In beiden Ländern hat das Dessert den Charakter eines Nationalgerichts, und beide Länder reklamieren die Urheberschaft der Pavlova für sich.

Fest steht, dass die Süssspeise wirklich den Namen der russischen Ballerina trägt, die Ende der Zwanzigerjahre in beiden Ländern gastierte. Der Oxford English Dictionary nennt Neuseeland als Ursprungsort, weil 1927 dort das älteste bekannte Rezept mit dem Namen Pavlova gefunden wurde. Für die Australier hingegen steht fest, dass der deutschstämmige Küchenchef des Hotels Esplanade in Perth die Eiweisstorte 1935 erstmals mit der Bemerkung kreiert habe, sie sei so leicht wie die Pavlova. Für die Form des Baiser habe er sich vom Tutu der weltbekannten Tänzerin inspirieren lassen.

Eine neuseeländische Anthropologin hat nach intensiver Recherche herausgefunden, dass das Dessert in Neuseeland nachweislich vor 1935 unter dem Namen Pavlova genossen worden war. Allerdings handelte es sich damals um kleine Portionentörtchen und nicht um eine grosse für mehrere Portionen, wie sie im Hotel Esplanade aufgetischt wurde. Alles nur eine Frage der Form und der Grösse? Wer weiss, ich mag diese wunderbaren Geschichten, nach denen weltbekannte Speisen entstanden sein sollen. Sie können nie ganz bewiesen werden, sind aber immer schön zu lesen und zu hören.
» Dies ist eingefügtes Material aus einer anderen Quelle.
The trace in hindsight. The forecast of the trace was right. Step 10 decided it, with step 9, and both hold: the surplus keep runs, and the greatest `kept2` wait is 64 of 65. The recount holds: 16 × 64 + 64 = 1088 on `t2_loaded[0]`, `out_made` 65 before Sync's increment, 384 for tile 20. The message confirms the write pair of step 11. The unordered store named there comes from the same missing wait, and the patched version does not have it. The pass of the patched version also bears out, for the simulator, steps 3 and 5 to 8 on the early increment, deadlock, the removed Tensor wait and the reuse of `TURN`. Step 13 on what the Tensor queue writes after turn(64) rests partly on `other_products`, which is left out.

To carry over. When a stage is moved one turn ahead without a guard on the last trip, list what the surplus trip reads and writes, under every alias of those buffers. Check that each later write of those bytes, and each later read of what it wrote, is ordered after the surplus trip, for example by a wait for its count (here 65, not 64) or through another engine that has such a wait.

Fest steht im Falle der Pavlova nur, dass sich die Tänzerin wohl nie an einem Baiser mit ihrem Namen erfreuen konnte. Schade. Anna Pavlova starb 1931 in Den Haag mit nur 49 Jahren an einer Lungenentzündung.

PS. Wir machen die Pavlova stets nach einem Rezept von Betty Bossi.